Orang tua mempunyai kewajiban untuk membimbing dan membina anaknya. Sebagai mana yang disebutkan dalam Alquran disebutkan:

“Hai orang-orang yang beriman, peliharalah dirimu dan keluargamu dari api neraka yang bahan bakarnya adalah manusia dan batu; penjaganya malaikat-malaikat yang kasar, yang keras, yang tidak mendurhakai Allah terhadap apa yang diperintahkan-Nya kepada mereka dan selalu mengerjakan apa yang diperintahkan” (QS. 66 : 6).
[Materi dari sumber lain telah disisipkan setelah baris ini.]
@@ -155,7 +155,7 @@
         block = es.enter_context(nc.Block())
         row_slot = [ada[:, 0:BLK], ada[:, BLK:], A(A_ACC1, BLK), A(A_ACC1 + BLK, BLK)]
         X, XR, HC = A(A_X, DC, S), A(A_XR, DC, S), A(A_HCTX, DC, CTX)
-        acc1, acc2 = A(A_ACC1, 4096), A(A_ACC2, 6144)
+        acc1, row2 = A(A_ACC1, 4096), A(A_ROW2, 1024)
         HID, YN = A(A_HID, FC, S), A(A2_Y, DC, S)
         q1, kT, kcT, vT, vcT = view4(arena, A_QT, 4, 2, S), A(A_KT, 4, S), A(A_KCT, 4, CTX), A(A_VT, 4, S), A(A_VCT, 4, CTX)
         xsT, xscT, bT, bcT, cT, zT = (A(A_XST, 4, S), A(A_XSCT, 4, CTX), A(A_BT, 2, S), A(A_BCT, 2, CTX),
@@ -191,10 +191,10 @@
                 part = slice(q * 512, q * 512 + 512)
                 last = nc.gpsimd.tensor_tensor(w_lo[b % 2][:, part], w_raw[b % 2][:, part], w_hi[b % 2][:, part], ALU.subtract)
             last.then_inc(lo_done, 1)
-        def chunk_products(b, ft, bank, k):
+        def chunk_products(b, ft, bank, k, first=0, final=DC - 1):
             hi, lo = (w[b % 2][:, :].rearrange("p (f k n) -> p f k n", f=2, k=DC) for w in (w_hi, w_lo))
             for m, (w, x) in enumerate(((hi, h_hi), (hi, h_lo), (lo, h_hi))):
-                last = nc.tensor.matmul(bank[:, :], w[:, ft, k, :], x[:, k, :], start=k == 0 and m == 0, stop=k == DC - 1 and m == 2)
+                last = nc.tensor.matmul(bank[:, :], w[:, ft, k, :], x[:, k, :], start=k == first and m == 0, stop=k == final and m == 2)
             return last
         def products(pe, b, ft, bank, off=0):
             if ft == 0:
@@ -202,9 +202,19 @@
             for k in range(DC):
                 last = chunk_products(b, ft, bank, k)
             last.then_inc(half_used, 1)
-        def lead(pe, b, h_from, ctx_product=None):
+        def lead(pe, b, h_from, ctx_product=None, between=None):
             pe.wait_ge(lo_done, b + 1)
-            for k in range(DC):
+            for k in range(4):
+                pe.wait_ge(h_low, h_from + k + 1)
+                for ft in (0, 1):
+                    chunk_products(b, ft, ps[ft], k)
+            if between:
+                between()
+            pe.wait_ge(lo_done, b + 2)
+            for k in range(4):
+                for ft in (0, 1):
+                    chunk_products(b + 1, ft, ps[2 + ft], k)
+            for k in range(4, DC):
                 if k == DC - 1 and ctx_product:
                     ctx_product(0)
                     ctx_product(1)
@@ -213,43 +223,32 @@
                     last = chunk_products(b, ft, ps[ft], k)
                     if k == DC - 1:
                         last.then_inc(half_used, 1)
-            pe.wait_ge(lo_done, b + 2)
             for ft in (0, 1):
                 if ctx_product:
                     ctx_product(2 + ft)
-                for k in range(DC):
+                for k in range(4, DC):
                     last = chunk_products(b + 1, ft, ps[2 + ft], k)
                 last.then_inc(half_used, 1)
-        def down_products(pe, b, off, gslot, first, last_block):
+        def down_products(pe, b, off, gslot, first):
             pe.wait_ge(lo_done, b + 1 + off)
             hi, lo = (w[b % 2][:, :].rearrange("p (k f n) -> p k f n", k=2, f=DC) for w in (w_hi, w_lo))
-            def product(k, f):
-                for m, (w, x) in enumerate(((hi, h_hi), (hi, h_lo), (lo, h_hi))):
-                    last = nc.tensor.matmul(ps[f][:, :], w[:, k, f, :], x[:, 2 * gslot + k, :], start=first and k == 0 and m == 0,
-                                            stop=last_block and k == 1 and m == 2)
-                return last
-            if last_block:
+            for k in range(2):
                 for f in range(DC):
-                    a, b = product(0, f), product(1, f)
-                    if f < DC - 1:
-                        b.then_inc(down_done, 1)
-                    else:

Ayat tersebut adalah penegasan bahwa orang tua mempunyai kewajiban untuk membina, membimbing, dan mendidik anaknya, bukan hanya sukses didunia tapi yang lebih tinggi lagi adalah terjauh dari azab api neraka. Dengan cara mengajarkan Alquran pada anak. Apabila amanah ini dilaksanakan dengan baik, maka yang mendapat manfaatnya adalah orang tua, selain anak itu sendiri. Begitu berbahagianya seorang anak, manakala mendapat orang tua yang amanah, yang berusaha membimbingnya kearah yang benar. Namun begitu sengsaranya anak, manakala mempunyai orang tua yang tidak bertanggung jawab akan pembinaan anaknya, bahkan membiarkan anaknya dibina oleh lingkungan yang sedemikian ganas.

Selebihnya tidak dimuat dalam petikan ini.